Relativistic Time at the US Naval Observatory

Abstract

Since the nineteenth century, the US Naval Observatory (USNO) has contributed to the science of relativity and also benefited from it. Albert Michelson received USNO support and employment before going on to undertake the Michelson-Morley experiment. USNO first flew atomic clocks around the world as a test of relativity. USNO staff have written articles and a textbook on relativity, and a pedagogical explanation of why curved space-time causes an apple to fall is provided. Two recent tests of Einstein’s equivalence principle (EEP) are described, and a section in memory of Dr. Gernot Winkler is included at the end of this work.

Introduction

The USNO’s mission, as indicated on its web pages (http://www.usno.navy.mil/USNO/about-us/the-usno-mission), is the following:

1. 1.

   Determine the positions and motions of celestial bodies, motions of the Earth, and precise time.

2. 2.

   Provide astronomical and timing data required by the Navy and other components of the Department of Defense for navigation, precise positioning, and command, control, and communications.

3. 3.

   Make these data available to other government agencies and to the general public.

4. 4.

   Conduct relevant research, and perform such other functions as may be directed by higher authority.

The USNO’s current mission is similar to earlier mission statements (Dick 2003) and supplemented by acts of law, such as the Naval Appropriations Act of 1849, which called for the publication of the Nautical Almanac, and the America COMPETES Act of 2007, which assigns coordinated responsibility for the definition of Coordinated Universal Time (UTC) to the Secretaries of Navy and Commerce. We will now describe several instances of USNO’s involvement in the development and testing of relativity.

Albert Michelson

Perhaps the earliest involvement of the USNO began in 1878, when Simon Newcomb funded future Nobel laureate Albert Michelson (then a young ensign) to work on the speed of light (Dick 2003).

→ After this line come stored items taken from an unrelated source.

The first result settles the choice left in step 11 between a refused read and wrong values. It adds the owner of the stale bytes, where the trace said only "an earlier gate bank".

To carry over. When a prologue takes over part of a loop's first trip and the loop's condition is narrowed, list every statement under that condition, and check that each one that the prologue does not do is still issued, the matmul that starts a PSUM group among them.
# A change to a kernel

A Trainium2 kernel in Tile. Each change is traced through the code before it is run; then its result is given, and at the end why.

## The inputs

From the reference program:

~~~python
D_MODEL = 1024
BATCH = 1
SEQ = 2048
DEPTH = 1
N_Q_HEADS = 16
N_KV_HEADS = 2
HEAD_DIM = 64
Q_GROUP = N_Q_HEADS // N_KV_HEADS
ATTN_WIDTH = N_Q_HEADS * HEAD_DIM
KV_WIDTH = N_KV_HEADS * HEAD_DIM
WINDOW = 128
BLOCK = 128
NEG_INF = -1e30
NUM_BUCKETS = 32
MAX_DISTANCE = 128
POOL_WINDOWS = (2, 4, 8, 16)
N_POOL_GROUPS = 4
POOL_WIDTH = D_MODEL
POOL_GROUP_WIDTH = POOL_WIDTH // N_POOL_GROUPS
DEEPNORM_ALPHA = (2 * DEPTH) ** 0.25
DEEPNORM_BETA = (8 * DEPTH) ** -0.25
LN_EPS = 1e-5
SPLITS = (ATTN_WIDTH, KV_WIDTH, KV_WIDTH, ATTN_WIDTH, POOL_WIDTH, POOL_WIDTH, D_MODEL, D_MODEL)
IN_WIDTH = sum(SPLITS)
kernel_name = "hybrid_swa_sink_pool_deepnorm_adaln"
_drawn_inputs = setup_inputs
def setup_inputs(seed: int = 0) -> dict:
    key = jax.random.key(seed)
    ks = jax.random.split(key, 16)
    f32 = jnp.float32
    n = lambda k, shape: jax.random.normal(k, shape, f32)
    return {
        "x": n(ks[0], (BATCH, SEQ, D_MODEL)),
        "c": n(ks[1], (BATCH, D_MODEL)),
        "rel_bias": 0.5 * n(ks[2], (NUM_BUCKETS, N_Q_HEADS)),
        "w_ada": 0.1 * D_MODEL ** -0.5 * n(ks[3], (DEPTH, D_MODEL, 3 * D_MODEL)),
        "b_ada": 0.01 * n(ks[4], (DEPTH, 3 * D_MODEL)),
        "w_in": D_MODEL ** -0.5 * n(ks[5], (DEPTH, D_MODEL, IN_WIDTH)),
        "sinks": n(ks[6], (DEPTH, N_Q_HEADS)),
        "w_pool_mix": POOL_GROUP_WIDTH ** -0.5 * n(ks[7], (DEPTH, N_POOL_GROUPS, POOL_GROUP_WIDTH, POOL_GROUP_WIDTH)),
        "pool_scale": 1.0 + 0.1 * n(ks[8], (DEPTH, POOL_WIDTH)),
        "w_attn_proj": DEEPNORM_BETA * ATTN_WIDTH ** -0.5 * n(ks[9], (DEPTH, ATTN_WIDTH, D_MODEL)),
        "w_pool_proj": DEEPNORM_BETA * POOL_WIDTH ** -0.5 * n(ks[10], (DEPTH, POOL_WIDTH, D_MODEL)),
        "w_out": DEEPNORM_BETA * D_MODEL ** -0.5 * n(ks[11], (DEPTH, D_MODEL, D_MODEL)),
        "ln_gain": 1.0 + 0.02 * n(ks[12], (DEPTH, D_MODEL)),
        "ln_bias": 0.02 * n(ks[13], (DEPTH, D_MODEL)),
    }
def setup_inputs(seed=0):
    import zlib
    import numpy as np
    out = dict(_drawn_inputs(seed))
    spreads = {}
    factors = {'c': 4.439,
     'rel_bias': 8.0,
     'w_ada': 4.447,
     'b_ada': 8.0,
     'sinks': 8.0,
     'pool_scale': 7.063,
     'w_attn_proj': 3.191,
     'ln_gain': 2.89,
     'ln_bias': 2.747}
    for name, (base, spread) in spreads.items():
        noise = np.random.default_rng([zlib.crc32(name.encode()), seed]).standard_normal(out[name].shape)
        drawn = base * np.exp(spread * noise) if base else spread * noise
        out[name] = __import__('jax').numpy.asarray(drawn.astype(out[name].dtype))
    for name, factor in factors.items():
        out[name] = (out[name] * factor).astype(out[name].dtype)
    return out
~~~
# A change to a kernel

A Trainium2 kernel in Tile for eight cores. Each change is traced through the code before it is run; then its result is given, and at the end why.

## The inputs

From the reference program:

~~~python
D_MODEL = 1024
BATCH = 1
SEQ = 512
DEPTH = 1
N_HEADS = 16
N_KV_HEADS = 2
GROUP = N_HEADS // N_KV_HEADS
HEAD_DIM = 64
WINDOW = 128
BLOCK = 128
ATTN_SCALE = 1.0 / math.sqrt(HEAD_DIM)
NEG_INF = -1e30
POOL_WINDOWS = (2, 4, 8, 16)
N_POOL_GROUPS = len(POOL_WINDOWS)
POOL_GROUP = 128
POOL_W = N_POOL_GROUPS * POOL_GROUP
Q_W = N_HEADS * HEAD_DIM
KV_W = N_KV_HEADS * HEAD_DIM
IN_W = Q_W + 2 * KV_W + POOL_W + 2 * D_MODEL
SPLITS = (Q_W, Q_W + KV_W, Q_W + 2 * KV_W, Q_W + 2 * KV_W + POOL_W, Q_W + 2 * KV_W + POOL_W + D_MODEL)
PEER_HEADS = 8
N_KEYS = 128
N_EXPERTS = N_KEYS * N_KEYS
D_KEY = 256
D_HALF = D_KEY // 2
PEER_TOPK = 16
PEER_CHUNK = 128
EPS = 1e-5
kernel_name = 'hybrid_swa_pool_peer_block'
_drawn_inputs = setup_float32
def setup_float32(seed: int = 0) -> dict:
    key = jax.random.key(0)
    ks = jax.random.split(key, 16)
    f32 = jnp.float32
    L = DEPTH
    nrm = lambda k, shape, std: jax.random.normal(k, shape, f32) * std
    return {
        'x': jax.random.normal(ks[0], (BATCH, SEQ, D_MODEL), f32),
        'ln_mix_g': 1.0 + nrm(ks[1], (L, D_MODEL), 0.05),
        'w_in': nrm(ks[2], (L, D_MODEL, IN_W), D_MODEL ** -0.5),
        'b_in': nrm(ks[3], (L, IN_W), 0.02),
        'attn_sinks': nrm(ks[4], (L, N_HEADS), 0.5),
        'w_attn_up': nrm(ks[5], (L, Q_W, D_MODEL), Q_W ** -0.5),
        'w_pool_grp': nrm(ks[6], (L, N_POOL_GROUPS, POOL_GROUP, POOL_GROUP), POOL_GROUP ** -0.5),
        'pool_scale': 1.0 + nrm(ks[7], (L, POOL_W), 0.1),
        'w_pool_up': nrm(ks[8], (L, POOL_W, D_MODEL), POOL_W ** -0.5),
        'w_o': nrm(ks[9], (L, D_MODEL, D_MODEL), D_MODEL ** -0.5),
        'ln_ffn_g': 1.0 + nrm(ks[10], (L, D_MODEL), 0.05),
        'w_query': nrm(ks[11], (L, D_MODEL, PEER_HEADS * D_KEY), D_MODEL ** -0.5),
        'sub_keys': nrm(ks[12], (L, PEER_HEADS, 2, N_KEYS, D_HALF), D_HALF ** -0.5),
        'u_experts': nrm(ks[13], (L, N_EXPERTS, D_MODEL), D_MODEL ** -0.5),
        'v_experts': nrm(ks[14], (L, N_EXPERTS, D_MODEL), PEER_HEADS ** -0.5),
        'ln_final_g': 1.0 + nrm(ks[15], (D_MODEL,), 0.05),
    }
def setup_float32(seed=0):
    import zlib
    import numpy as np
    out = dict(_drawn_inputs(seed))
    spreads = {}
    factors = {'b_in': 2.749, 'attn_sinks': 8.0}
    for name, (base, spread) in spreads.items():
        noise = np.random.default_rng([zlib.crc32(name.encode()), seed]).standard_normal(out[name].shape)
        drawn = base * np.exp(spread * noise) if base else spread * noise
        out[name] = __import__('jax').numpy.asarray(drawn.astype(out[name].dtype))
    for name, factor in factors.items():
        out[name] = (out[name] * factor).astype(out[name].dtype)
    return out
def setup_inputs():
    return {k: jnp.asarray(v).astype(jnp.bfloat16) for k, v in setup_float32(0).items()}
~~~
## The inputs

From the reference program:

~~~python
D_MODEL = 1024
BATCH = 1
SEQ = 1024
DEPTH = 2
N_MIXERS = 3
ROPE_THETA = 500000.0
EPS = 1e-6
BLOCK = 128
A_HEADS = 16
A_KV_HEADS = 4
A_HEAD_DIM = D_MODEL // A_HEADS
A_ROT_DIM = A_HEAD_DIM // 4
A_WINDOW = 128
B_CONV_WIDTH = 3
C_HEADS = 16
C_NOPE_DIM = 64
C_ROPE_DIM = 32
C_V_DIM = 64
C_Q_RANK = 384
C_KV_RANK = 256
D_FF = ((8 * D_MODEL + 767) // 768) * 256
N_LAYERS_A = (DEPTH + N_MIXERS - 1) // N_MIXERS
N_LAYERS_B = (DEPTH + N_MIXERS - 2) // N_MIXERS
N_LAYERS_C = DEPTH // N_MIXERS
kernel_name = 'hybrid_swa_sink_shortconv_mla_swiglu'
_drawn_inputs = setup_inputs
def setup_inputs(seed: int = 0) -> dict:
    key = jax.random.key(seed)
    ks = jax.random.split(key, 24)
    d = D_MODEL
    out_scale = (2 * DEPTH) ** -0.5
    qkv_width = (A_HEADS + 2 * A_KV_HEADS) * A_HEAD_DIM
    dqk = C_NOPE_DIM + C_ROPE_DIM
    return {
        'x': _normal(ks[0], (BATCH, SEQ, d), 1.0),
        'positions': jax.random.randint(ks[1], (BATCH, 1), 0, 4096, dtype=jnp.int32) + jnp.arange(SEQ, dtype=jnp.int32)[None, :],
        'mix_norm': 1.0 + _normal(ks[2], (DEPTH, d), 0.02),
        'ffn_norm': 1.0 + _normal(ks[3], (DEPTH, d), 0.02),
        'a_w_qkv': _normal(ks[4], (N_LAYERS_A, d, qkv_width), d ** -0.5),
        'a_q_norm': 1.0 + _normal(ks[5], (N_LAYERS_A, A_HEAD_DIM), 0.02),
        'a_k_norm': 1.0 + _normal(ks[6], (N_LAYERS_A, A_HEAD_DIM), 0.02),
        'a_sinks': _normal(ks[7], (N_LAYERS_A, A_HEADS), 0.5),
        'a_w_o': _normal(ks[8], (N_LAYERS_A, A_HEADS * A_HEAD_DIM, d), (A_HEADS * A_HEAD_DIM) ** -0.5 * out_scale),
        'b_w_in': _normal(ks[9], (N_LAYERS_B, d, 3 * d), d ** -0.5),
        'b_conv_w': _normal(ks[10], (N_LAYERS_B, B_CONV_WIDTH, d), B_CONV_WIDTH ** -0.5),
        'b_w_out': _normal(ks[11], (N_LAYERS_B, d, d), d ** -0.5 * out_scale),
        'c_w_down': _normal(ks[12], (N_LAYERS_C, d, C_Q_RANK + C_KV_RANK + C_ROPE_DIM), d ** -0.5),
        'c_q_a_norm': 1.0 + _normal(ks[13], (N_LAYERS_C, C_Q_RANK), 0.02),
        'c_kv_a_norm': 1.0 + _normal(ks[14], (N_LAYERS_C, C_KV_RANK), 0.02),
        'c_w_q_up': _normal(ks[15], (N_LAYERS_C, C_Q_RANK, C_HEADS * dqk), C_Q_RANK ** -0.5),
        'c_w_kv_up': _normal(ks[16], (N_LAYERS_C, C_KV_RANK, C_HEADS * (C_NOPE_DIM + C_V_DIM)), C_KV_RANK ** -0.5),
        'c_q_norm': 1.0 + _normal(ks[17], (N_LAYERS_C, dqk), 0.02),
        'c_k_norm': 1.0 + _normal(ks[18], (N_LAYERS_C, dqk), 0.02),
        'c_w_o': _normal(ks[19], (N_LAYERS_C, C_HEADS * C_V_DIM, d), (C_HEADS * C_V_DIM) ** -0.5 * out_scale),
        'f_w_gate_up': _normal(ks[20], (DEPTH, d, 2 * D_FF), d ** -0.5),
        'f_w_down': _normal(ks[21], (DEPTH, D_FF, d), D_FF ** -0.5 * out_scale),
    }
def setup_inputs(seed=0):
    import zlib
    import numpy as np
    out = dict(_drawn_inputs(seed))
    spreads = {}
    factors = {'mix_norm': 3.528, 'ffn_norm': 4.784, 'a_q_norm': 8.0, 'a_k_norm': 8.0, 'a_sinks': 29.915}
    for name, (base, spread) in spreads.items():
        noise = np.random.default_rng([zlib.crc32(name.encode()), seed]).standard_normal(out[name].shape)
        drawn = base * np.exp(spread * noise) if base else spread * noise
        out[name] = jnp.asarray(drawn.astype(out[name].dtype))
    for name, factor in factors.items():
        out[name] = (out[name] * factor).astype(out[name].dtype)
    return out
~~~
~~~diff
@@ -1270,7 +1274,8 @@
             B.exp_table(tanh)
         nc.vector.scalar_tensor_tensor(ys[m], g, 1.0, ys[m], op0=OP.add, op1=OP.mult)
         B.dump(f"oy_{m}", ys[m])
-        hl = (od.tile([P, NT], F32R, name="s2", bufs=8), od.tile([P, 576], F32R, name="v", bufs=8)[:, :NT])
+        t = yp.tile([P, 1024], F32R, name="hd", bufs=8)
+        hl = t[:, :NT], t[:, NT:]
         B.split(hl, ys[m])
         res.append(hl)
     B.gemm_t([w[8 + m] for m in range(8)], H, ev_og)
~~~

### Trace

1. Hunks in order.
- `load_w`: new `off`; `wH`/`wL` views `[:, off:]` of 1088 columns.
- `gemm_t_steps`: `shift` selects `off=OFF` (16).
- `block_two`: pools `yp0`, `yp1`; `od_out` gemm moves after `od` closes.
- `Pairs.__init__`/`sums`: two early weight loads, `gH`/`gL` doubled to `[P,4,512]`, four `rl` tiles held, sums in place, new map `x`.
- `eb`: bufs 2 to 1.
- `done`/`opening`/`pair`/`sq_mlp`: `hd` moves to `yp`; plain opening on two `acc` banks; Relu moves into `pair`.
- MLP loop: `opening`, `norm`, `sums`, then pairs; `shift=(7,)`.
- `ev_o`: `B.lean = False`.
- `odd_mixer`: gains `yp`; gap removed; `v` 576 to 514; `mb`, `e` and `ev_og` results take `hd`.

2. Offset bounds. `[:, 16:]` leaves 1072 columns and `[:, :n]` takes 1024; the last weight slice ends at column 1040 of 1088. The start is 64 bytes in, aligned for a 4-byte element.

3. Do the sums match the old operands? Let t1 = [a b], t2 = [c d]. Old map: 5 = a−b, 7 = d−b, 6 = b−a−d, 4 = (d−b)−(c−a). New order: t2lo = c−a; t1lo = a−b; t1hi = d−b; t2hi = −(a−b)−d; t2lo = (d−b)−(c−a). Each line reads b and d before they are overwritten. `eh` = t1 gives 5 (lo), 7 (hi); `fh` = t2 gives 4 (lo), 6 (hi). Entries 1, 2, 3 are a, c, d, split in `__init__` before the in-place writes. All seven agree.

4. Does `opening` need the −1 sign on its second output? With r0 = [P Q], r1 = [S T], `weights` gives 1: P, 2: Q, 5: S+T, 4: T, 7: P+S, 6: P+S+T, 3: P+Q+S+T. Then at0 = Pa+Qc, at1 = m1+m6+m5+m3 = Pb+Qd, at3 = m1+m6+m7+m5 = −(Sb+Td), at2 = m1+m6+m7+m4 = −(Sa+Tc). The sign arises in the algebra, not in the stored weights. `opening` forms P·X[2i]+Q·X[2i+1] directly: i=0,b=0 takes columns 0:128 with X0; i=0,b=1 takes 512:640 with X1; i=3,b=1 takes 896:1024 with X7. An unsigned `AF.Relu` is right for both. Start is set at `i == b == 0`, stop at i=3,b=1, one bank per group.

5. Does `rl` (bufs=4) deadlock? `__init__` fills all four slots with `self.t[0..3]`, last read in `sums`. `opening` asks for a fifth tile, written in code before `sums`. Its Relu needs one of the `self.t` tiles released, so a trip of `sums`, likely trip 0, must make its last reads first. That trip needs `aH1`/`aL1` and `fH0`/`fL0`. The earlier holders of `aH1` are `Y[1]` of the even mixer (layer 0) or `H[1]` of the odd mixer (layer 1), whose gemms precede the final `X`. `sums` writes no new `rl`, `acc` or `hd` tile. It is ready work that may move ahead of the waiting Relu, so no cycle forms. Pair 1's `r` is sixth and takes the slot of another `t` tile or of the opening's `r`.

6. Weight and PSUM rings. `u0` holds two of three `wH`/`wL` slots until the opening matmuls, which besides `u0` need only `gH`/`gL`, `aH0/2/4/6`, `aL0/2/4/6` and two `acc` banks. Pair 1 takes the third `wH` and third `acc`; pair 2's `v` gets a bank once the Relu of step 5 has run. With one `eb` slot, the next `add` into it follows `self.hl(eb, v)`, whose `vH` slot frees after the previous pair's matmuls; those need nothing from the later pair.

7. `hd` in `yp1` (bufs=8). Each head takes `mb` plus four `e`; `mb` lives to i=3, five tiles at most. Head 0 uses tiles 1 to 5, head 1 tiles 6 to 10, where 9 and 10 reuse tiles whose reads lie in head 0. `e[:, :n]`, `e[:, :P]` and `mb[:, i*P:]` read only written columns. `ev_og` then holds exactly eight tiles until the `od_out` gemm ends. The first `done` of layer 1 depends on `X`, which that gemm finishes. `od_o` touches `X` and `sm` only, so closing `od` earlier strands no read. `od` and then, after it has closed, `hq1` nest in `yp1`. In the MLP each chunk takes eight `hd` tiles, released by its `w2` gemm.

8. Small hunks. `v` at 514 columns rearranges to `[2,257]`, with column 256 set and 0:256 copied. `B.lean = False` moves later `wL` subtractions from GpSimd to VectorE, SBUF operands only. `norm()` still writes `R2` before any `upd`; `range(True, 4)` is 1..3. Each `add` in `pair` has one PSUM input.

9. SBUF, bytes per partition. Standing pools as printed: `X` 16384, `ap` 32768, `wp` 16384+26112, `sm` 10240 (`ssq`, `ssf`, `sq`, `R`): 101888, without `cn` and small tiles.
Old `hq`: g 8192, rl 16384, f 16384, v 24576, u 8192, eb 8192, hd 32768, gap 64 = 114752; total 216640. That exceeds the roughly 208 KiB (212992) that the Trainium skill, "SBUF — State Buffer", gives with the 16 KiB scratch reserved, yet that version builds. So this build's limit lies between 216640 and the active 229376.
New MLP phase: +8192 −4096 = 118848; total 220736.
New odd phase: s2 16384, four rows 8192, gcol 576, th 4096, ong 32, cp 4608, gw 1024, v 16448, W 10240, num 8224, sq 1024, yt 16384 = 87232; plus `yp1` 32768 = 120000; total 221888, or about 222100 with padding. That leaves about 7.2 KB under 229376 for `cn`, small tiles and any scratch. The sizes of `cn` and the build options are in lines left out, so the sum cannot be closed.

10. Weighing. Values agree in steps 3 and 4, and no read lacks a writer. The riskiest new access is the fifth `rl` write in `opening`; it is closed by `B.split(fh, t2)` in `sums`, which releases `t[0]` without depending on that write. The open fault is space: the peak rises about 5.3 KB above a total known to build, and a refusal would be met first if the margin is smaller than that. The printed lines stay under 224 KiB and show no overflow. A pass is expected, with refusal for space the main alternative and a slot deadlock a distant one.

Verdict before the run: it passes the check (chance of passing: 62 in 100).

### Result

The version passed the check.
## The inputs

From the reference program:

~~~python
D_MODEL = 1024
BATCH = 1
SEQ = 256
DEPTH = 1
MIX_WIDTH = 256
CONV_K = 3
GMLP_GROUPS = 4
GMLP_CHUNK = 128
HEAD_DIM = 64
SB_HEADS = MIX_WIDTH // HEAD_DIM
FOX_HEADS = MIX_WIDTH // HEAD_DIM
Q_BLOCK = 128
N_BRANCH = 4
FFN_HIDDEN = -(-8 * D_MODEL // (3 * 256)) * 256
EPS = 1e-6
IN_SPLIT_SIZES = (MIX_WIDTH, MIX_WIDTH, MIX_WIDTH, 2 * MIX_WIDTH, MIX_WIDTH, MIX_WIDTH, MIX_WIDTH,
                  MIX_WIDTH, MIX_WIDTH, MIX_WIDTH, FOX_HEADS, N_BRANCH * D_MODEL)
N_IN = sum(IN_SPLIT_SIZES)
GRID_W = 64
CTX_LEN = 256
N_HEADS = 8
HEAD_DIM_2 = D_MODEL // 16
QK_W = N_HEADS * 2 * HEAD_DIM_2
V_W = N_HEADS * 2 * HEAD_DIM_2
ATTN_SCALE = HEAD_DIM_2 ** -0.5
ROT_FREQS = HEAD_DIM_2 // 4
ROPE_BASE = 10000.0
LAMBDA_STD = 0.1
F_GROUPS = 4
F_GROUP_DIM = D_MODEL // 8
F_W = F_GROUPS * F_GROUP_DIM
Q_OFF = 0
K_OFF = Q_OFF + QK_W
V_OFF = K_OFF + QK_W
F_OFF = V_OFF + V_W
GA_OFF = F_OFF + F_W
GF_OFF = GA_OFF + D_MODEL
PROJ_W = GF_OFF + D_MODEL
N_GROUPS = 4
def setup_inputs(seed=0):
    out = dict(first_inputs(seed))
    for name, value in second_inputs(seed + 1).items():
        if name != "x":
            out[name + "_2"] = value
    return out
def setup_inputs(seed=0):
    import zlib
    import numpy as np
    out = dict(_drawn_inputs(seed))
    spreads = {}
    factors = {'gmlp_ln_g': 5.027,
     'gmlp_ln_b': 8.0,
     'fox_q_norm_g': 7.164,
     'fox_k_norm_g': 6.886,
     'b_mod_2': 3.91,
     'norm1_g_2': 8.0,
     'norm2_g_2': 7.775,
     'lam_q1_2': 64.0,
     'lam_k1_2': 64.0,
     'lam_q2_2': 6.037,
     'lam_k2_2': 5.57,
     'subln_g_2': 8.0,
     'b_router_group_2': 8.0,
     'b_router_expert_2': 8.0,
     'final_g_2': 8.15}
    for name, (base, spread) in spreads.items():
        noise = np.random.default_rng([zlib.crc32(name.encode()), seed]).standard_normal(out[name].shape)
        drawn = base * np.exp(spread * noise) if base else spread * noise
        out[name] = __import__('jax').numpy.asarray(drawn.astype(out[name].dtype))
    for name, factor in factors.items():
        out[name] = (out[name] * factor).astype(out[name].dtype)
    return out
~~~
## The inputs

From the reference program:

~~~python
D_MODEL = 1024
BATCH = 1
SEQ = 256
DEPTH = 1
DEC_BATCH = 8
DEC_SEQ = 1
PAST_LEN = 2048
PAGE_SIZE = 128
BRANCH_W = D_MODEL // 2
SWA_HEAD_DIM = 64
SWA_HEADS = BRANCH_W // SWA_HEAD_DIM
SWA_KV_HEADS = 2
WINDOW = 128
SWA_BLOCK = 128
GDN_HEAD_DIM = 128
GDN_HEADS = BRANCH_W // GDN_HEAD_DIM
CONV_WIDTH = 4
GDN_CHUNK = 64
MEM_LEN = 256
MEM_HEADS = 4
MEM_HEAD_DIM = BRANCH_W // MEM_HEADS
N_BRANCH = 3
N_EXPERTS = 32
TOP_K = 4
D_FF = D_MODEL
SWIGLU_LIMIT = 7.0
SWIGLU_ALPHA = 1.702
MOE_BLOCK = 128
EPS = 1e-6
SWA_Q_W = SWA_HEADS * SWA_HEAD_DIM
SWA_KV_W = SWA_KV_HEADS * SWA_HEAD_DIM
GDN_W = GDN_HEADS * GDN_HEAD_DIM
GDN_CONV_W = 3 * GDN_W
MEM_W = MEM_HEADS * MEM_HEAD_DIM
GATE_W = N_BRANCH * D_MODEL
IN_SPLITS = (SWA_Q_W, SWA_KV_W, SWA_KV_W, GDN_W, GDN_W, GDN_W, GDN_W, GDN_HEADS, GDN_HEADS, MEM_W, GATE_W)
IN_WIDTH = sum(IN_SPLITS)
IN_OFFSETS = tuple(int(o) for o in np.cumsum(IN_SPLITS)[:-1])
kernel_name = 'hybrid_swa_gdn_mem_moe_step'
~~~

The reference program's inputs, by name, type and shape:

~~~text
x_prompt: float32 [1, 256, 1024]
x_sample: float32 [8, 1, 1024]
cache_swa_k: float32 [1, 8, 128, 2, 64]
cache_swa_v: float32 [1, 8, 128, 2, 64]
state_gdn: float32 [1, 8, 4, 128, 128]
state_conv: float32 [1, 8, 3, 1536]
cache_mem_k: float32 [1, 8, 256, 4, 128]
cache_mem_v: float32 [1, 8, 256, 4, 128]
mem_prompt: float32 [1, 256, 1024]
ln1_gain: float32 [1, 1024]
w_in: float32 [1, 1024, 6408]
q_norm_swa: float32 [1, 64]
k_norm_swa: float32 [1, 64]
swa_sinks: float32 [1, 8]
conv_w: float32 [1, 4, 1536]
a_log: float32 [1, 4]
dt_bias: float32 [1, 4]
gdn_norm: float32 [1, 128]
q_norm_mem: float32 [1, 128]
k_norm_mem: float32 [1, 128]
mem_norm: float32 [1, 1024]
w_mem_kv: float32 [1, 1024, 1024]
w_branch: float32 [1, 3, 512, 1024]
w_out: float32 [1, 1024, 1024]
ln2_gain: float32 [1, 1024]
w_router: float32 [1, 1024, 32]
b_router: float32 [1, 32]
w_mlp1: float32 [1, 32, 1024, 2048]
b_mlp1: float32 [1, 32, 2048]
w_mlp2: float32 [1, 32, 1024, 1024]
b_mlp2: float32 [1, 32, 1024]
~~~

This led to a year’s stay at the USNO, during which Michelson and Newcomb jointly conducted experiments with fixed mirrors at the USNO, at the Washington Monument, and at Ft. Myers in Virginia. Michelson later teamed with Edward Morley to make the surprising 1887 discovery that the Earth is stationary with respect to the aether. The constancy of the speed of light and the assumption that all observers are equivalent (the relativity of simultaneity) are the cornerstone of Einstein’s special relativity theory (Einstein 1905), in that these two assumptions are sufficient to derive the Lorentz-FitzGerald contraction, time dilation, and the famous formula E = mc ². Figure 13.1 shows an inspirational portrait of Michelson that is on permanent display in the USNO Superintendent’s office. Since allowing daylight to enter the laboratory would lower the data’s signal-to-noise ratio, one may speculate that the picture reflects an acknowledgment of the importance of calibration and alignment.

Fig. 13.1

Albert Michaelson

Relativity for Educating Both the Scientists and the Public

The USNO has contributed to education and technical training of relativity in many ways, and this is driven by the need to incorporate relativity in celestial mechanics, geodesy, astrometry, and timekeeping. Scientists who are interested in correctly applying the theory to problems involving geodesy can consult the IERS Conventions (2010), which were first developed at the USNO and for which the USNO Scientific Director remains an editor. George Kaplan showed that the corrections used to reduce optical data were consistent with those used in the radio (Kaplan 1998). Researchers interested in the application of relativity to celestial mechanics may consult a recently published 860-page work on the subject (Kopeikin et al. 2011).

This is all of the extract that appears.